Más allá siempre, forzar las concupiscencias, aumentar las tensiones, hasta el arrebato y la asfixia placentera. Arre. Nunca es el último umbral. El espíritu fáustico arrastra el alma hipotética, estorbosa y famélica hacia el tumulto de los astros, o la abisma lo mismo en los entresijos de la puta abierta como una papaya en una gimiente película pornográfica.
La intrepidez puede ser tan espantosa como la resignación. Occidente, con rigor sistemático, acabó por confundir en su exploración el canto con el berrido. Y devolvió la danza a las convulsiones prehistóricas que parecían superadas en el tango, para poner un ejemplo arrastrado.
La barbarie tecnológica redujo el cuerpo a sujeto de una autopsia, de una vivisección brutal, y las tediosas gimnasias de la reproducción a las crucifixiones conceptuales. El ruido de la farándula vela el hechizo discreto de existir con las noticias de la bullaranga de los ídolos que imitan las pesadillas de las indigestiones verdaderas en su lánguida comedia.

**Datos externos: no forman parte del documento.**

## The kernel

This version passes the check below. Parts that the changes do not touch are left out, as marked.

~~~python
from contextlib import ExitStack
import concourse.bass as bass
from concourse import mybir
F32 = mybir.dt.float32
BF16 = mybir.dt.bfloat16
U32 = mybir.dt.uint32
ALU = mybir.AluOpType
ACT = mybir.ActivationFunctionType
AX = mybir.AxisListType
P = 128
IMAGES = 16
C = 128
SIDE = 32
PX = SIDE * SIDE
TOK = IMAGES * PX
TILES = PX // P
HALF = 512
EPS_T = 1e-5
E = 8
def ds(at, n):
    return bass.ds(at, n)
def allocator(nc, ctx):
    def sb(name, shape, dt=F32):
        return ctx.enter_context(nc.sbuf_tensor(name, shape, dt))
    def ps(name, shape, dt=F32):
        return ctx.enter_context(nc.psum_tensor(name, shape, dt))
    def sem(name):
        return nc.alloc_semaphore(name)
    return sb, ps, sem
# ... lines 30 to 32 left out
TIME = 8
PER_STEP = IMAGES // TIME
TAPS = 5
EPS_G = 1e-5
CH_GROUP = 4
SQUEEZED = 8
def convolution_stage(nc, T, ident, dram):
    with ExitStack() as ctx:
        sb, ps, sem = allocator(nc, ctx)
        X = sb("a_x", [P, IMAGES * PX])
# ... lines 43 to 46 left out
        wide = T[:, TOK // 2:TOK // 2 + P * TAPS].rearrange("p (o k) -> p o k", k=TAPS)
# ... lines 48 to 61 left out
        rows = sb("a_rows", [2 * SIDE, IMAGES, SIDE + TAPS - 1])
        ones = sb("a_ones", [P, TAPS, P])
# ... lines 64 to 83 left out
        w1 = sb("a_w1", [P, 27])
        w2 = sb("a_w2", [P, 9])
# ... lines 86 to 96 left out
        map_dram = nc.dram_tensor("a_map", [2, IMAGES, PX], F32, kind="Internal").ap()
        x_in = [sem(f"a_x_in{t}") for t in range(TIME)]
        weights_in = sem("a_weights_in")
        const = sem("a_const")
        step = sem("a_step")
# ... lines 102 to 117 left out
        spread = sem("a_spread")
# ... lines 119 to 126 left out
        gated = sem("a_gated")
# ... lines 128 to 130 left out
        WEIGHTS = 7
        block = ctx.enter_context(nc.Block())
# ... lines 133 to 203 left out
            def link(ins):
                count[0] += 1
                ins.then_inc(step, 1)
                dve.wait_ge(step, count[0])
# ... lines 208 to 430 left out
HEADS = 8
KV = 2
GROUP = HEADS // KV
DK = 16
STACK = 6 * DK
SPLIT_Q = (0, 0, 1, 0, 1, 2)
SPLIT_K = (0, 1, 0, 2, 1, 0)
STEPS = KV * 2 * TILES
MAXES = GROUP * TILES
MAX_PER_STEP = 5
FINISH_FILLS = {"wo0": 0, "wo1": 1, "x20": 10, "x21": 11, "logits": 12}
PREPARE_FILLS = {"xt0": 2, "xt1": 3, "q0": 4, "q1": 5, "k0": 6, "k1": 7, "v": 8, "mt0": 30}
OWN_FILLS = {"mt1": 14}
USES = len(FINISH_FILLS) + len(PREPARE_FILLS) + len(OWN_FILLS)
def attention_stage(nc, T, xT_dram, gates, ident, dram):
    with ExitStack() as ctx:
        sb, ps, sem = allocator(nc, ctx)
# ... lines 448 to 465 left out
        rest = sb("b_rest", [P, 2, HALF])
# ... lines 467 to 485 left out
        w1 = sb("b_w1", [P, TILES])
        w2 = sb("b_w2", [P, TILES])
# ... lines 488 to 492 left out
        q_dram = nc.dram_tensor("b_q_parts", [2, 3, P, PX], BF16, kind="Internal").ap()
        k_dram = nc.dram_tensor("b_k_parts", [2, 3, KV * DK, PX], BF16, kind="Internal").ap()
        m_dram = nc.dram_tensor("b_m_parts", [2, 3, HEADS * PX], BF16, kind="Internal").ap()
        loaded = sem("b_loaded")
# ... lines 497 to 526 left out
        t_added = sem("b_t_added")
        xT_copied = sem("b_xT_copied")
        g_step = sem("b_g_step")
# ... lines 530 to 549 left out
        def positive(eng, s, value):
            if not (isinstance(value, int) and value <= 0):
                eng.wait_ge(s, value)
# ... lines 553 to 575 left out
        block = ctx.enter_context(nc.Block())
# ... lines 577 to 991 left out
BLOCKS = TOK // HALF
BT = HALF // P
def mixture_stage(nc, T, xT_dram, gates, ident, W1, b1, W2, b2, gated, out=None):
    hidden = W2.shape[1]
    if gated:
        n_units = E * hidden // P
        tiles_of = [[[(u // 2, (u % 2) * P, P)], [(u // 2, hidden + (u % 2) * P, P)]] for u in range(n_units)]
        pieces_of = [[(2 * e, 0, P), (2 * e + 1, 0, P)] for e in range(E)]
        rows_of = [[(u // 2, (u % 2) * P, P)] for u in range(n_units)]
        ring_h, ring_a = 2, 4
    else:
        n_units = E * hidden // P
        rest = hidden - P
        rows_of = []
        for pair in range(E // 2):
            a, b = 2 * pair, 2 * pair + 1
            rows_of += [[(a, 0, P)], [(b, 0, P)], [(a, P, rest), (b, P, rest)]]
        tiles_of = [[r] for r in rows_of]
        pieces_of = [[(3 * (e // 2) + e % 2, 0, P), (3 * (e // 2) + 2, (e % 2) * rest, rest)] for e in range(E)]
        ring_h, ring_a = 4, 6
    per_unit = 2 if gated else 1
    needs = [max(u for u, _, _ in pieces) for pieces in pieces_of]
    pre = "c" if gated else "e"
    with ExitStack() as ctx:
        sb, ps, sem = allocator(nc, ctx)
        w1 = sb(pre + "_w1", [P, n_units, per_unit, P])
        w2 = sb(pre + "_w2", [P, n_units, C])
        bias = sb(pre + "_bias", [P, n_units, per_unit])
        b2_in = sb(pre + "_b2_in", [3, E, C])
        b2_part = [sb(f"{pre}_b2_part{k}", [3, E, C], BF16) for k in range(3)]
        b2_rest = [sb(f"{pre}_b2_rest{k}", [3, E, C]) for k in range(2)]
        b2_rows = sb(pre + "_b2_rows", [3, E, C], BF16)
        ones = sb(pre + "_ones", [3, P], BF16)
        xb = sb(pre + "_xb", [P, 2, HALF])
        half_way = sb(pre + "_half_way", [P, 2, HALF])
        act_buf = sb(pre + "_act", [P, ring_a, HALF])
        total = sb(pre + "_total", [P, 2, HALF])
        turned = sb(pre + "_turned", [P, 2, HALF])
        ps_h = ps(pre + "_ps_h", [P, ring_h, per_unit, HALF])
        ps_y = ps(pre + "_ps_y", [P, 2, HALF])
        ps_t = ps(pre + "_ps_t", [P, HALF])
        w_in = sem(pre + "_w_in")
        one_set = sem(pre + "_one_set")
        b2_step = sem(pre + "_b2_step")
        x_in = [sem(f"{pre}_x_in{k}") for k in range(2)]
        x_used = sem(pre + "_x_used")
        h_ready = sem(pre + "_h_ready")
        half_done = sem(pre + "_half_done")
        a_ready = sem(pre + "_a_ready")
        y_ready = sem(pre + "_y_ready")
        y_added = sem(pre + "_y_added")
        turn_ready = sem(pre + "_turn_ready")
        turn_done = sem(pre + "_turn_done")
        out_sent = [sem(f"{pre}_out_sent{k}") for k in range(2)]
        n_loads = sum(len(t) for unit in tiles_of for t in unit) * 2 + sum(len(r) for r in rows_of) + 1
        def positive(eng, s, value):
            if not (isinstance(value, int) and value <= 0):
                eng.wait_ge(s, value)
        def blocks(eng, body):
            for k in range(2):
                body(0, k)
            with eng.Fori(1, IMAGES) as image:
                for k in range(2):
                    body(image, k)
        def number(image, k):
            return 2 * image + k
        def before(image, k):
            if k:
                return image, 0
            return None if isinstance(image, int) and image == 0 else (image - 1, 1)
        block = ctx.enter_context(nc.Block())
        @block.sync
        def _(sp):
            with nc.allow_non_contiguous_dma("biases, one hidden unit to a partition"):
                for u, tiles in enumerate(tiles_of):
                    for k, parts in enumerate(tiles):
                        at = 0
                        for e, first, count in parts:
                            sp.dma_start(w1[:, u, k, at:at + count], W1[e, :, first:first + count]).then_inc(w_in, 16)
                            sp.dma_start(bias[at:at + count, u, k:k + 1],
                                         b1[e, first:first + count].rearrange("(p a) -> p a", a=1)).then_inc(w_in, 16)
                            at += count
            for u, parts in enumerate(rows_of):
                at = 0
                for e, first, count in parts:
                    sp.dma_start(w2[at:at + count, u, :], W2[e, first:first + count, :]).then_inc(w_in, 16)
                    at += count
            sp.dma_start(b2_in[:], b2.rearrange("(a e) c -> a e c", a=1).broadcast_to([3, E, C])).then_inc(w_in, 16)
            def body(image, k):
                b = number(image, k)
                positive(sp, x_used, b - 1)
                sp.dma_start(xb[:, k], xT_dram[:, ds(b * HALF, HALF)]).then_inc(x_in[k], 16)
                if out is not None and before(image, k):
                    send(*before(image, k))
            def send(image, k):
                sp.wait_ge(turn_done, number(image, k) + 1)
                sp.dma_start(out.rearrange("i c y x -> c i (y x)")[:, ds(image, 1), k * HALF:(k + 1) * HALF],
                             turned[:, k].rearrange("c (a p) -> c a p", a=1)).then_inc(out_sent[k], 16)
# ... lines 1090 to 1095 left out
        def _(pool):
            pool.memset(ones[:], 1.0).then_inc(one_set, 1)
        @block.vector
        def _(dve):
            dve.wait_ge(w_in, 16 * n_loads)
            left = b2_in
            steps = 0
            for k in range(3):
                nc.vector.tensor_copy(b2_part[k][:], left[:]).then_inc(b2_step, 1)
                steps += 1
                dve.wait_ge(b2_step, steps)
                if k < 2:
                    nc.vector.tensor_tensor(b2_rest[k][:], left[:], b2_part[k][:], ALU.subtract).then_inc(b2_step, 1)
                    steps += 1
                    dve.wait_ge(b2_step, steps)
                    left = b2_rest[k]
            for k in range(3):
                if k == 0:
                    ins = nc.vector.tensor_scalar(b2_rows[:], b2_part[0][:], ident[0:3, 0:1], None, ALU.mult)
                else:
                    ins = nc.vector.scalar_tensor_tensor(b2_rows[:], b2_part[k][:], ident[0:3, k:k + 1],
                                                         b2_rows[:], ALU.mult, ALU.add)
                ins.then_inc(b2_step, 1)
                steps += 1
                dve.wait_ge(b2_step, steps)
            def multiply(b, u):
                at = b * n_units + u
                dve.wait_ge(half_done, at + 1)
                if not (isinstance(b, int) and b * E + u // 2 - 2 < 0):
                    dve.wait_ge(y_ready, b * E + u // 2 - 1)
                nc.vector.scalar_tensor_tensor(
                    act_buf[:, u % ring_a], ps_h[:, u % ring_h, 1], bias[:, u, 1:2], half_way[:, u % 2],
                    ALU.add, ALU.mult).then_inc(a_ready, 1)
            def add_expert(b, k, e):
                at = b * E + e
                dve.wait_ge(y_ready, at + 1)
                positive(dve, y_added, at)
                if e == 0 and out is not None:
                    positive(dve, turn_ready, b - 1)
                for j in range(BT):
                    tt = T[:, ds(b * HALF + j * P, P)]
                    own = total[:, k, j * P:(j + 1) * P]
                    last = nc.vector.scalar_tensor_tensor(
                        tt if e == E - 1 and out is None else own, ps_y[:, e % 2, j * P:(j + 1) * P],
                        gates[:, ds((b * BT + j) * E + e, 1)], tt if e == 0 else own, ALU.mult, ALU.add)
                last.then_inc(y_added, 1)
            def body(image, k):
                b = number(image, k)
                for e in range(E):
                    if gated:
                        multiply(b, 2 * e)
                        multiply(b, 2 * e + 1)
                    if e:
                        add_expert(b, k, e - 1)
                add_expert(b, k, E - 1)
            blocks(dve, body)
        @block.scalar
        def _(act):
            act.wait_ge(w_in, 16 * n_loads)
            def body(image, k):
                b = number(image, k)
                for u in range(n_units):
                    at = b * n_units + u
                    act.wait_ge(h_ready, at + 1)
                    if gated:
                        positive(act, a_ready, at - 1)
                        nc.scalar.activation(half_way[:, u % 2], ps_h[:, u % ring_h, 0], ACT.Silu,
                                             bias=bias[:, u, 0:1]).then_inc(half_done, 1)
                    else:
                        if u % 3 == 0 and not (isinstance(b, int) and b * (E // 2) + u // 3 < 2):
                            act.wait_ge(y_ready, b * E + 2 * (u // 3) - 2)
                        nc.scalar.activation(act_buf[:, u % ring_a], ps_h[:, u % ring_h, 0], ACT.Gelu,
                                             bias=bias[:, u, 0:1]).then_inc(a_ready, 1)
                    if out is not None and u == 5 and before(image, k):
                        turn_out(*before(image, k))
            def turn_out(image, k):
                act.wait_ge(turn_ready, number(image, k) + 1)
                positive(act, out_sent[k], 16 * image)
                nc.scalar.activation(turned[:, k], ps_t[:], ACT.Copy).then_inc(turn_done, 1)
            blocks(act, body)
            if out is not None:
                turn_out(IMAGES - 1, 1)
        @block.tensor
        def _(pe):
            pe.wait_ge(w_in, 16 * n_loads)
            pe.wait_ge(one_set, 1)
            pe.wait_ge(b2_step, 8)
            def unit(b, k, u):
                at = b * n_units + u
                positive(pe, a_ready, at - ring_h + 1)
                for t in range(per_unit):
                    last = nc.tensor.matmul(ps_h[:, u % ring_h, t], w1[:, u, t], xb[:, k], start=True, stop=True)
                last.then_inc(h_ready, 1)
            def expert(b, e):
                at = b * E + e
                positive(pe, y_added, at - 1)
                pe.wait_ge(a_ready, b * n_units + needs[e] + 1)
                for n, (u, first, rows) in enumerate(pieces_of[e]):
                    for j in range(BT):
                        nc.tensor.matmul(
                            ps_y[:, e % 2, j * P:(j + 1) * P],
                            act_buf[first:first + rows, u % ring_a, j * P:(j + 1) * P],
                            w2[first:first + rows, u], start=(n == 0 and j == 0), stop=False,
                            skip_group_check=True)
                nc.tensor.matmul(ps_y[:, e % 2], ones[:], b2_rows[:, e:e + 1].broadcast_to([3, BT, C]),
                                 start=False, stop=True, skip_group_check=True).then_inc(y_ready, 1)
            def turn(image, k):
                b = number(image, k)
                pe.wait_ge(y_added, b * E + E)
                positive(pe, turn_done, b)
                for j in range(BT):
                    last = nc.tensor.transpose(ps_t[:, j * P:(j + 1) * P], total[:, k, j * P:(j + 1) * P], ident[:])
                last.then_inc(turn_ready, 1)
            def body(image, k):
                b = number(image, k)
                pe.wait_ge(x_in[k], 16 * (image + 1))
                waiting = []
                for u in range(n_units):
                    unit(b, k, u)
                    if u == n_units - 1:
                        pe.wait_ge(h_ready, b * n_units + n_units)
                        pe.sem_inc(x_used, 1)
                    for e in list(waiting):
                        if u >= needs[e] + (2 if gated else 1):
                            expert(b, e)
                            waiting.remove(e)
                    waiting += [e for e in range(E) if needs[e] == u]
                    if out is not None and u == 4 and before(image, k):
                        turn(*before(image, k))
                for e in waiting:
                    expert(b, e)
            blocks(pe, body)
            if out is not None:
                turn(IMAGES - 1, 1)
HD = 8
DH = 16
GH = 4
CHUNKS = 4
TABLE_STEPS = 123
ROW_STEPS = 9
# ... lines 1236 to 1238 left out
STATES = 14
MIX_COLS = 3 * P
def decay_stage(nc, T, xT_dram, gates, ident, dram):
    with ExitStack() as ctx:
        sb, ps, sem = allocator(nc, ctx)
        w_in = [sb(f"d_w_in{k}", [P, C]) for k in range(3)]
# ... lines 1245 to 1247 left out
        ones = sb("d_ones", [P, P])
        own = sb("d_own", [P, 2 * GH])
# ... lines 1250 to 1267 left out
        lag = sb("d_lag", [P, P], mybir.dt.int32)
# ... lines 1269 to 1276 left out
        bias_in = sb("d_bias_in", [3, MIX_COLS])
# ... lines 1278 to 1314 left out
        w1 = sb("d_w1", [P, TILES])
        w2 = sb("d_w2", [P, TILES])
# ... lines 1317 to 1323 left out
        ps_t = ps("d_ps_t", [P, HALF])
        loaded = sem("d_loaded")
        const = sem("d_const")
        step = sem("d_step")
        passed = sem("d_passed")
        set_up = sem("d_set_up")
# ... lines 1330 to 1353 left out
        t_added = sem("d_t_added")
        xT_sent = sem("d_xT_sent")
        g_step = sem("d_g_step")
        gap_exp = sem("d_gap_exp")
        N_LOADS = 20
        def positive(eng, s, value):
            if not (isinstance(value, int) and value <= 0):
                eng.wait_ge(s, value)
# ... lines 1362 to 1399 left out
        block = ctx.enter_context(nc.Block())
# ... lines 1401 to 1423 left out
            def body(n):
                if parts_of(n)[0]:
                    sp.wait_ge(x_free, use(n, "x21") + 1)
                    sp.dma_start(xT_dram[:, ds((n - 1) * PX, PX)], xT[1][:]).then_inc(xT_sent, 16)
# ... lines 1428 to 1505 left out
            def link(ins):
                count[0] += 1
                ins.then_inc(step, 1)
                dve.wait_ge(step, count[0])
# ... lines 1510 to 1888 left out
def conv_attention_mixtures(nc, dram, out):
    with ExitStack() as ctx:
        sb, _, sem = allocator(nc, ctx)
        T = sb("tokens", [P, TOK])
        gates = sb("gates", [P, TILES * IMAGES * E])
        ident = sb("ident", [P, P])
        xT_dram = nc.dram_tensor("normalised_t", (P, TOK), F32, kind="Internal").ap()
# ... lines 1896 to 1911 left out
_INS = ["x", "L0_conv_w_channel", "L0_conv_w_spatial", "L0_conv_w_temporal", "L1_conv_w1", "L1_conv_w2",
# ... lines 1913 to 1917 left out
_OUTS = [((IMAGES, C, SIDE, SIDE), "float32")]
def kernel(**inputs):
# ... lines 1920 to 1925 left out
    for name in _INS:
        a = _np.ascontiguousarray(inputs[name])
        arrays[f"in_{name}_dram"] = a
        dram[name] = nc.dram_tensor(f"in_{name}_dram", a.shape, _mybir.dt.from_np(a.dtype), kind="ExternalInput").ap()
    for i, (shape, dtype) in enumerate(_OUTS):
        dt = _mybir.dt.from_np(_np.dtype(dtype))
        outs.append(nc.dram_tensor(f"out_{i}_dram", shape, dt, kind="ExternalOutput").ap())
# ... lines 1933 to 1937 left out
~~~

Por eso, como si hubiéramos perdido la clave de vivir, las librerías están llenas de idearios pedagógicos, de una retórica sin fin. De tratados de bondad para la enseñanza del amor, la forma de hacer los hijos y parirlos y amamantarlos, la última dieta, el último masaje, el último beso. Y cómo orientar las camas en relación con los espejos. El cuerpo tiene su propia inteligencia y sabe más que los libros. El alboroto de los sabios ahoga sus reclamos.
Los seminarios de los gurúes orientales y las religiones de garaje de la Nueva Era revisten de novedad mensajes apolillados, sin suerte. Los maestros y los pastores espirituales venden sus panaceas: lociones curativas, himnos insulsos, un mantram personal por veinte dólares. Y la gente paga por la ilusoria perfección del Otro que presume que hospeda. Y a lo mejor solo existe como sombra.
La agitación concede al vivir morbo y rabia y la gris esperanza. Pero nada es nuevo en la feria bajo este sol. Los penes de cuero de las mujeres de la Atenas de Pericles, el circo de Cómodo, la fascinación por los opiáceos, y los milagreros de decálogos, son arcaicos remedios para males inmortales. Los llamados a la paz interior, las prédicas de Jesús y Chuang Tzu y Confucio nos precipitan en el Mal no querido. Tal vez vivimos en el Paraíso. Y preferimos ignorarlo.
Los clubes para el perfeccionamiento interior y el fomento de la actitud positiva, que convocan los matrimonios desunidos a la reforma en seminarios de cuarenta horas y enseñan a vencer el estrés, una forma espinosa del spleen que fue la enfermedad de la sociedad preindustrial, ratifican una condición infeliz: sin elección posible entre el cinismo de la guerra científica, el heroísmo colectivo de las masacres y el desastre ecológico, la gente menesterosa del pan del sentido apela incluso a la caricatura del ángel contra el Vacío. Y los profetas aprovechan.
En nombre del Bien y el Amor llenamos la Tierra de injurias con furor bendito. Paz, tolerancia, caridad. Bagatelas. Mala literatura. Cada generación realimenta el baratillo de las verdades inútiles de Perogrullo. Y reedita la artimaña fabulosa de que se puede convertir un sapo en un príncipe con un beso. Mover las montañas con zalemas. Y sanar el futuro con sahumerios de piedad o con incendios de amor.